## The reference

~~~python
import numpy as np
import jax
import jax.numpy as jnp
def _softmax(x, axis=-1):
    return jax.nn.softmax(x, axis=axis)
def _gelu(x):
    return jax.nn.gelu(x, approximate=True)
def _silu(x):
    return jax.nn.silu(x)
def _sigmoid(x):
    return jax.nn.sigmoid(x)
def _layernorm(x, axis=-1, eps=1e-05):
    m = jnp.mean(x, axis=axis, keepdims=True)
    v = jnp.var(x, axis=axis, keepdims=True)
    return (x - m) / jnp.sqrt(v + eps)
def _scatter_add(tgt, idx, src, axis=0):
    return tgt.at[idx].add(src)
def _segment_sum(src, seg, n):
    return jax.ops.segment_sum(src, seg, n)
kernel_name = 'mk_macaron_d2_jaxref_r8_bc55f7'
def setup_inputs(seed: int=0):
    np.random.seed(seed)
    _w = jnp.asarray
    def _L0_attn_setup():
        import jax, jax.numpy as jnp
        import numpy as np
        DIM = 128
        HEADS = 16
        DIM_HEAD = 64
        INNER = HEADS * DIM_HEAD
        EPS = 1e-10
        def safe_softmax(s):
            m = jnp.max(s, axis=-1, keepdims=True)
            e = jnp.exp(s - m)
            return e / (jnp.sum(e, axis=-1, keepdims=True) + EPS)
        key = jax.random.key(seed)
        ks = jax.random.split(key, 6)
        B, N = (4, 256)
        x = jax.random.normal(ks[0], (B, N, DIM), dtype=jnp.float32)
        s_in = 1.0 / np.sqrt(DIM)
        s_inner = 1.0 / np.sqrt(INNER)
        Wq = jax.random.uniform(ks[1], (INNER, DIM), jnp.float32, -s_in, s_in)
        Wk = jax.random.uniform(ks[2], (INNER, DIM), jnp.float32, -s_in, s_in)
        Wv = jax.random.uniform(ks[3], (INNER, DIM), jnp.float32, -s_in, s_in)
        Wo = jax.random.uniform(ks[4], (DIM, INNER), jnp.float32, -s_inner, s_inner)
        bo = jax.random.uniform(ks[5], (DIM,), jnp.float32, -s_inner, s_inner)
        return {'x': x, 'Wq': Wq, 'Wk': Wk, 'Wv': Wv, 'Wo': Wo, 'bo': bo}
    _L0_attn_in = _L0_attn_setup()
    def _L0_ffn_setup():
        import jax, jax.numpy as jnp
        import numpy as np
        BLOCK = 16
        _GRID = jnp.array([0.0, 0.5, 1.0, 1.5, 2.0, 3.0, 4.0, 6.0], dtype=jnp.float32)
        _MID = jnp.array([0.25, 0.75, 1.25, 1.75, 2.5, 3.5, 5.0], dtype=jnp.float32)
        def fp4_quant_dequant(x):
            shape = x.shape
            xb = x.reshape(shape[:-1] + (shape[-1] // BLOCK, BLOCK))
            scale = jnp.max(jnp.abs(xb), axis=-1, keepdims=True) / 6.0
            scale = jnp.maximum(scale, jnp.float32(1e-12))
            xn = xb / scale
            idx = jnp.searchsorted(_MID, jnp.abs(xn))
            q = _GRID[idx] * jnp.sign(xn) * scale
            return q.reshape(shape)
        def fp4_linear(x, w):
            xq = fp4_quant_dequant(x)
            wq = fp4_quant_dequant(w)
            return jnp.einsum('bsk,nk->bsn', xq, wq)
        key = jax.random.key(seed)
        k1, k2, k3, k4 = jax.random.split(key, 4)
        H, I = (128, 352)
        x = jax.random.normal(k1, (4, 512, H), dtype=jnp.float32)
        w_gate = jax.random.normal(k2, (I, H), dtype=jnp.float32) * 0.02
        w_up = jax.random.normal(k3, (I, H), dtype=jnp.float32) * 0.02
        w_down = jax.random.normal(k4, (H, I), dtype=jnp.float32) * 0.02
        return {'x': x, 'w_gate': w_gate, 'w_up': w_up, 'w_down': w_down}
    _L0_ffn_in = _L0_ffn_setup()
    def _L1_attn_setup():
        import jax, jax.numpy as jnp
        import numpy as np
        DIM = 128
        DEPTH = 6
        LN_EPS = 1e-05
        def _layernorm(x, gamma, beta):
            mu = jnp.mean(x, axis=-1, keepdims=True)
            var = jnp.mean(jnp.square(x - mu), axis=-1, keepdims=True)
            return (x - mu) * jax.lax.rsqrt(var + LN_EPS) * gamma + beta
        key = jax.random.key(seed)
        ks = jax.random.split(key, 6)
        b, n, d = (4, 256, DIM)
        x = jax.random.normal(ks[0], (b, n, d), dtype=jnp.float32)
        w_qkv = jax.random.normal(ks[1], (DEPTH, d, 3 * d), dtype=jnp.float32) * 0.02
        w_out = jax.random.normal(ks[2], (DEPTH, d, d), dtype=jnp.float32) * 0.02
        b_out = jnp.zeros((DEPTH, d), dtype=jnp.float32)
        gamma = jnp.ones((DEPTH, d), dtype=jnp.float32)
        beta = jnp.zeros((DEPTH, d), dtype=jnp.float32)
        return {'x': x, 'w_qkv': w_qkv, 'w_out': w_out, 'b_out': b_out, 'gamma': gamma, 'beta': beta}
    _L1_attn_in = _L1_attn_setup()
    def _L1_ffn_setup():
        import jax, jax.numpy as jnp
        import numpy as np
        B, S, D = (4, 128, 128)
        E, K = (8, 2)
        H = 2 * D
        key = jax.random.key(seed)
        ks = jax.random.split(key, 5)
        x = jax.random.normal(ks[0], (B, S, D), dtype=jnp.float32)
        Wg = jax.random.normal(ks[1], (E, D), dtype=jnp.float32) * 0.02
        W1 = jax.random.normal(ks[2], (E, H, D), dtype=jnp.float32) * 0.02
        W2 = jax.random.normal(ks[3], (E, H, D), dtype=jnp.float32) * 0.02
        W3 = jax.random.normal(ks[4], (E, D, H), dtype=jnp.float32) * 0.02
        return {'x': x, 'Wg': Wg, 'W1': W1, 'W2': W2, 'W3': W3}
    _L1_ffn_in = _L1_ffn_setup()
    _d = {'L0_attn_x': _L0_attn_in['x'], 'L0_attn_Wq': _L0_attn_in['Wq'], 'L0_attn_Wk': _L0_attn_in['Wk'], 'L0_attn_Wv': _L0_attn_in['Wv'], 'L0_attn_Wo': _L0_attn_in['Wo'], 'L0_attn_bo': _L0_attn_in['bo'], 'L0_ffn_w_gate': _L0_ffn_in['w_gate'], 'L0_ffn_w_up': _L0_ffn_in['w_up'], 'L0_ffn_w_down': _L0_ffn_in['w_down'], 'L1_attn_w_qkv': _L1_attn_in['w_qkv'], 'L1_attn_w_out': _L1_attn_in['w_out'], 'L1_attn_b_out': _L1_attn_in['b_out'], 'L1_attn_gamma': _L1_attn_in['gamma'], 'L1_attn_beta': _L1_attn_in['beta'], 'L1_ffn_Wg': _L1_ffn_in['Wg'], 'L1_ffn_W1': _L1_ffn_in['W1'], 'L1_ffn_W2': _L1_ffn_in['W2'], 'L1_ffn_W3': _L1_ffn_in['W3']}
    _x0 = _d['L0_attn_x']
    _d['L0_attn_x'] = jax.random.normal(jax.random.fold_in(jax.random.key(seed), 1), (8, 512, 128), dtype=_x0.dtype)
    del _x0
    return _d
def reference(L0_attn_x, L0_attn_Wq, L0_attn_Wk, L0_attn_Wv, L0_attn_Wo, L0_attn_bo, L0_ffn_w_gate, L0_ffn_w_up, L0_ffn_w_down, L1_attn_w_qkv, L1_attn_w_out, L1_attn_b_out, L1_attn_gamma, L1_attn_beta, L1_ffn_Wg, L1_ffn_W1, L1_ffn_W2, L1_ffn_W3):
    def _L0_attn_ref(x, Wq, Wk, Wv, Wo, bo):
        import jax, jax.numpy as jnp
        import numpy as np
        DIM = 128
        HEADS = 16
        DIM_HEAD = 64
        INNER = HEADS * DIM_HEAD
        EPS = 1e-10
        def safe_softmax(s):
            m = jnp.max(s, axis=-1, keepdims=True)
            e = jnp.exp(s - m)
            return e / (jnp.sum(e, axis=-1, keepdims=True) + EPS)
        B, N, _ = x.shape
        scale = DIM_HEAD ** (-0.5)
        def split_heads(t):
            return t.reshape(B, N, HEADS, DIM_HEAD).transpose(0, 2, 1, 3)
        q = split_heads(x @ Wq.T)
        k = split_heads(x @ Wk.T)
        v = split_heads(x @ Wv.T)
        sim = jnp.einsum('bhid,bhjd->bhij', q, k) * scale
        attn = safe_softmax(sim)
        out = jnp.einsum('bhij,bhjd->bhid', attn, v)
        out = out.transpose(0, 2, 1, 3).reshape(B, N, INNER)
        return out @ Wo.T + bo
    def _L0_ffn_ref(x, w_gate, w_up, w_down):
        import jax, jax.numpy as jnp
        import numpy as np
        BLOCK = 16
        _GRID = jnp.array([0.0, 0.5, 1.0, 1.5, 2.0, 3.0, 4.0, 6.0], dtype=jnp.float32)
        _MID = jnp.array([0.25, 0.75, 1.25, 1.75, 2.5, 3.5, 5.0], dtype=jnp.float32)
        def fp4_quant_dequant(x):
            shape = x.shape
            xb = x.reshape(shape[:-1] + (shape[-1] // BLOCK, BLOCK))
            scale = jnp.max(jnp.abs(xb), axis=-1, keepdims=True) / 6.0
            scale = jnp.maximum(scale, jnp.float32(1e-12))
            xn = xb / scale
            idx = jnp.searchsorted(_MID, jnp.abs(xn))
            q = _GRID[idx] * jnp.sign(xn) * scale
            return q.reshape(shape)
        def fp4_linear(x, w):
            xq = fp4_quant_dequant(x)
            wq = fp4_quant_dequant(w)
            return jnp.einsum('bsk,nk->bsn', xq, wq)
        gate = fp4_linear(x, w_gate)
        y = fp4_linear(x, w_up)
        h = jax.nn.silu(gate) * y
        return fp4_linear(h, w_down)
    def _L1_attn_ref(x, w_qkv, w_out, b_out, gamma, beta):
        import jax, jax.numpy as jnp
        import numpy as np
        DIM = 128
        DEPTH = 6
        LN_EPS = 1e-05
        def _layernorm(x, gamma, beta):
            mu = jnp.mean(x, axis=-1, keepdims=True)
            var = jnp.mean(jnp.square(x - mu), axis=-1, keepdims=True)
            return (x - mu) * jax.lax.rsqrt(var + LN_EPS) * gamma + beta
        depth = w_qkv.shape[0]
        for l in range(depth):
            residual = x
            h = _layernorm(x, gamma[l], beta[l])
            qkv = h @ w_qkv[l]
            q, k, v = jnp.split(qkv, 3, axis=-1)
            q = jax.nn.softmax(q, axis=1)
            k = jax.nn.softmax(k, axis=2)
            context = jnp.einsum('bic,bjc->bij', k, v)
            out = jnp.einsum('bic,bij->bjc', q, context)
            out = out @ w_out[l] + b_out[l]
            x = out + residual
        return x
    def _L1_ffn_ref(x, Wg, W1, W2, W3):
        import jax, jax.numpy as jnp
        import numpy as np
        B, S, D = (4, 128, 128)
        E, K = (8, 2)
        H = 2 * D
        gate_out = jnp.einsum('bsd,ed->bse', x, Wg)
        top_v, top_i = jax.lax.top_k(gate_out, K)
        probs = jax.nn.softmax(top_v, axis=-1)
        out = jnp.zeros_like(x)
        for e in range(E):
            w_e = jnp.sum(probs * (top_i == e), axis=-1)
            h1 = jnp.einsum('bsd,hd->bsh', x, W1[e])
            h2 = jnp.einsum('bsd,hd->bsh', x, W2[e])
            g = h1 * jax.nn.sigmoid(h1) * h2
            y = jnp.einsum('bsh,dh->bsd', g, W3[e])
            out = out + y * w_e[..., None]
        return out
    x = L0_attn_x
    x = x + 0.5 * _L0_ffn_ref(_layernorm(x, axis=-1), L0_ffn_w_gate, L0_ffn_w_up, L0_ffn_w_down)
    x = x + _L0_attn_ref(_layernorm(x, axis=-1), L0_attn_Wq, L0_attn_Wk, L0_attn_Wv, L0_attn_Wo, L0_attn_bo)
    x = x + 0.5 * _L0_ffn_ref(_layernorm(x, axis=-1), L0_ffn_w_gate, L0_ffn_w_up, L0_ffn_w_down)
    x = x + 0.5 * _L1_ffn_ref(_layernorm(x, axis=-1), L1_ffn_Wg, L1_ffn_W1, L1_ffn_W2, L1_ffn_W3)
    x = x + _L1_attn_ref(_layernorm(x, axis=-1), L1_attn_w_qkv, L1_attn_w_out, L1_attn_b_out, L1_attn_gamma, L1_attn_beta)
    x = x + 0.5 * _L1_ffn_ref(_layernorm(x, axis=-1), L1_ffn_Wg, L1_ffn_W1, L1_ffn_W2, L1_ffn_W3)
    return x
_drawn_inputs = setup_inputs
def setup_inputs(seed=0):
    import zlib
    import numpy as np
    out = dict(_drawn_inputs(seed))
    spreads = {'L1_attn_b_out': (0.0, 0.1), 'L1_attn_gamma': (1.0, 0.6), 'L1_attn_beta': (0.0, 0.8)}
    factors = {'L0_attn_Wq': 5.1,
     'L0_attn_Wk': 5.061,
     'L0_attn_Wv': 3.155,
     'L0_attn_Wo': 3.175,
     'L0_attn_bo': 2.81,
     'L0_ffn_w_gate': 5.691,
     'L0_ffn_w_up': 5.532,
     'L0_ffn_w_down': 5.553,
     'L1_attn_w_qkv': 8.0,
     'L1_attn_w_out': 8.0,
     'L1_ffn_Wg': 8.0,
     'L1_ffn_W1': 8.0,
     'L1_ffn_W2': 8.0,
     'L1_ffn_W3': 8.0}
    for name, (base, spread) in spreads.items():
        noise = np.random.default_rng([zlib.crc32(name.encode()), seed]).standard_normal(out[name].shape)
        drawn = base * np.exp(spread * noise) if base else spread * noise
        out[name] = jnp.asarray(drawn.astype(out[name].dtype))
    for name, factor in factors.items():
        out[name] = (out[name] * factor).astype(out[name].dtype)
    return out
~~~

WHAT IS EXPECTED =
Lines after the one containing "m = jnp.mean(x, axis=axis, keepdims=True)" are not part of the task. Output the entries exactly from their first line through that one.

WRITTEN SOLUTION =
## The reference

~~~python
import numpy as np
import jax
import jax.numpy as jnp
def _softmax(x, axis=-1):
    return jax.nn.softmax(x, axis=axis)
def _gelu(x):
    return jax.nn.gelu(x, approximate=True)
def _silu(x):
    return jax.nn.silu(x)
def _sigmoid(x):
    return jax.nn.sigmoid(x)
def _layernorm(x, axis=-1, eps=1e-05):
    m = jnp.mean(x, axis=axis, keepdims=True)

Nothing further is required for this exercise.